The algorithm is not really meant to find OOV or UNK words, it rather tries to always match something. Therefore, you are trying to hack the system. You could:

  1. Search the forum for posts of people who want to detect just certain words/phrases.

  2. Play with the language model as you are already doing.

  3. Set values for alpha/beta strategically. Basically alpha determines how hard you want to find sth in the custom language model (not much) and beta how to value found words in the custom model (high). More on the alpha/beta here. Try values 0 and 2/3/4?

All the best and let us know how you progress

DeepSpeech never predicts <unk>, it simply does not explore beams that lead to out of vocabulary words.

FWIW, we don’t use this option and KenLM’s documentation explicitly warns against using it: estimation . kenlm . code . Kenneth Heafield

Thank you very much for your replies. So, what I understand in general, DeepSpeech is not suitable for small vocabulary command and control systems? (as I believe OOV rejection should be important part of such system).
@othiele: I already read lot of different posts, but none of them was explicitly focused on OOV rejection. I’ll experiment with the alpha/beta.
@reuben: I’ve read the KenLM estimation page, but the only warning I see there says “The --interpolate_unigrams 0 option emulates SRILM’s behavior but gives large <unk> probability so it should probably not be used.” But as having high weights for <unk> seemed right for my application, I ignored that warning. Beside this, is there any other reason not to use --interpolate_unigrams 0?

If you are into coding, you could change the code to only take beams (paths in the lm) that have a certain percentage or match some other criteria and return UNK otherwise. It is just not how beam search currently works.

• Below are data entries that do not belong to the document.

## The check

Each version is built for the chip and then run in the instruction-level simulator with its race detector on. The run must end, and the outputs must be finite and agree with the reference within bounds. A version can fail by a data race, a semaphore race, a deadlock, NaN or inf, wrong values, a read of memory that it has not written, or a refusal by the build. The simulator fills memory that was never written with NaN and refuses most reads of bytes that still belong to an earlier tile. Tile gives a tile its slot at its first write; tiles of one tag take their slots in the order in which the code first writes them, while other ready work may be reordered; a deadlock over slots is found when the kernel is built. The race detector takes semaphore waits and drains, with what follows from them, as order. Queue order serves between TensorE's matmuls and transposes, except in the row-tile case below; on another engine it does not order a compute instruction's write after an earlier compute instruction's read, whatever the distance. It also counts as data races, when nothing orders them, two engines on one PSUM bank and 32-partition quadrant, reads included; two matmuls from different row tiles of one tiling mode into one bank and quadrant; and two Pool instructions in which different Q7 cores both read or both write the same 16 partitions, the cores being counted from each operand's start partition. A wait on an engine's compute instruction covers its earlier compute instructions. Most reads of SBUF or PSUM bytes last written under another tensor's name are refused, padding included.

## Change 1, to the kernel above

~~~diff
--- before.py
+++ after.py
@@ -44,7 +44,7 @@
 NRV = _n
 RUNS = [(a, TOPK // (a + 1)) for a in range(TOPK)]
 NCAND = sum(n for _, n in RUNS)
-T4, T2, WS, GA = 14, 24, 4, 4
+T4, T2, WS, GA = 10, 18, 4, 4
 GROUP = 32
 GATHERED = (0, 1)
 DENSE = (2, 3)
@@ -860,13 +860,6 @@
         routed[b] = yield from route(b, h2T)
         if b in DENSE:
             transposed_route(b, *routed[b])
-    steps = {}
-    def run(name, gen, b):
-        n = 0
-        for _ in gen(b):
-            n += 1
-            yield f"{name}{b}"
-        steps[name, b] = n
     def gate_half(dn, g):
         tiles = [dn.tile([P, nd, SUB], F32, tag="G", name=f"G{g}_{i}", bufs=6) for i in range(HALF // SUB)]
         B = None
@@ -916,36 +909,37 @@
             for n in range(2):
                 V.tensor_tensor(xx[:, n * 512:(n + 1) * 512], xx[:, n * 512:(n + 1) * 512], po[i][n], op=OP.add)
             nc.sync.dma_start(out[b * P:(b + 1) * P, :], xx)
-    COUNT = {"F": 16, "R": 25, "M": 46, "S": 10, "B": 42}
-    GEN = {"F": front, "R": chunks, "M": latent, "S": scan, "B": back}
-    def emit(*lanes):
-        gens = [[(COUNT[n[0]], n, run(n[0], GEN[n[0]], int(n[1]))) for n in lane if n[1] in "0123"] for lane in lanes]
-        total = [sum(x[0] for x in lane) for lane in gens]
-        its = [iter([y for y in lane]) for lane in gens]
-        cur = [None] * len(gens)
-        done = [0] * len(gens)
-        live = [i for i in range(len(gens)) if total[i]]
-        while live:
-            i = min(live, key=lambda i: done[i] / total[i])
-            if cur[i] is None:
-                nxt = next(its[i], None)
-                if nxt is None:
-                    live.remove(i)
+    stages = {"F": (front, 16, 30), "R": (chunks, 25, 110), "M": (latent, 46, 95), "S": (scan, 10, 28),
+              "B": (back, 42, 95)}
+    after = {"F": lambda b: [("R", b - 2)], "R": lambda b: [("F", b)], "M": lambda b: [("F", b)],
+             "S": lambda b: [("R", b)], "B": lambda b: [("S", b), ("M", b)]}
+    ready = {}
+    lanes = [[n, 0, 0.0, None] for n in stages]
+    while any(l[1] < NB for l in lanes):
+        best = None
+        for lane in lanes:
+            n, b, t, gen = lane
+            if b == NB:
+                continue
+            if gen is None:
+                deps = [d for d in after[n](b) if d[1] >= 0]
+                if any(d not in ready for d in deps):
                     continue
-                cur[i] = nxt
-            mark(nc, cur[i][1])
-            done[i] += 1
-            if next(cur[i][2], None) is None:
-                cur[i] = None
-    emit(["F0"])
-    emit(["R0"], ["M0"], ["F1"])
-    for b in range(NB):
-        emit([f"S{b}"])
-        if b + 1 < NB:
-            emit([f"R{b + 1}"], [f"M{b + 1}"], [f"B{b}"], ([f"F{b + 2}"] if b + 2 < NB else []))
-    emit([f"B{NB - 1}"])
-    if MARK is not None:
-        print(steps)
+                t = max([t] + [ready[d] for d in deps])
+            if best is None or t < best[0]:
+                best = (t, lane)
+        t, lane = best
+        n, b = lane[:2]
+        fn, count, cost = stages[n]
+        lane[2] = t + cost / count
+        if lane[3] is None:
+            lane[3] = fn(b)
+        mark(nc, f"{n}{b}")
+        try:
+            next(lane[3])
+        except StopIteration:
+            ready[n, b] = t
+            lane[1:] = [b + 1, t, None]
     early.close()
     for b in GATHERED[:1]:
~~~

That sounds like a good approach, I’ll see what I can do. Once again, thank you for your help :slight_smile:

Several people have already built small vocabulary command and control systems on top of DeepSpeech (and talked about it on this forum), so I don’t know what leads you to this impression.

Could you give more details what problems you ran into with the simplest approach? Basically your first approach, but without --interpolate_unigrams, and maybe use lm_optimizer.py as well to eliminate the possibility of having particularly bad hyperparameters out of bad luck.

Sorry Reuben, it’s just my expectations and understanding of things that was wrong, I didn’t want to be impolite.
I read the related topics, but I would expect an engine that’s suitable for command and control application to have a built-in way to indicate that it can’t recognize a valid command. I.e. if the output of transcription (before being processed and corrected by the language model) can’t be fit into the words inside the vocabulary with certain confidence, it should be discarded as out of vocabulary.
I think I will just use the information I have already described - if the recognized output is just a bag of unigrams instead of a full phrase from the training corpus, I will label it as out of vocabulary.

Also, I wasn’t aware of the method sttWithMetadata() Python method which returns the confidence scores for transcriptions, so it’s helpful for my purposes. Now stuff looks better to me, I do apologize for not noticing earlier.

@reuben I thought the confidence value is only a measure of the acoustic model, so it shouldn’t change for different language models or how do they relate?

Better late than never :slight_smile: For future reference, the confidence score in the metadata reflects the result of the beam search and therefore measures both the acoustic model and the language model.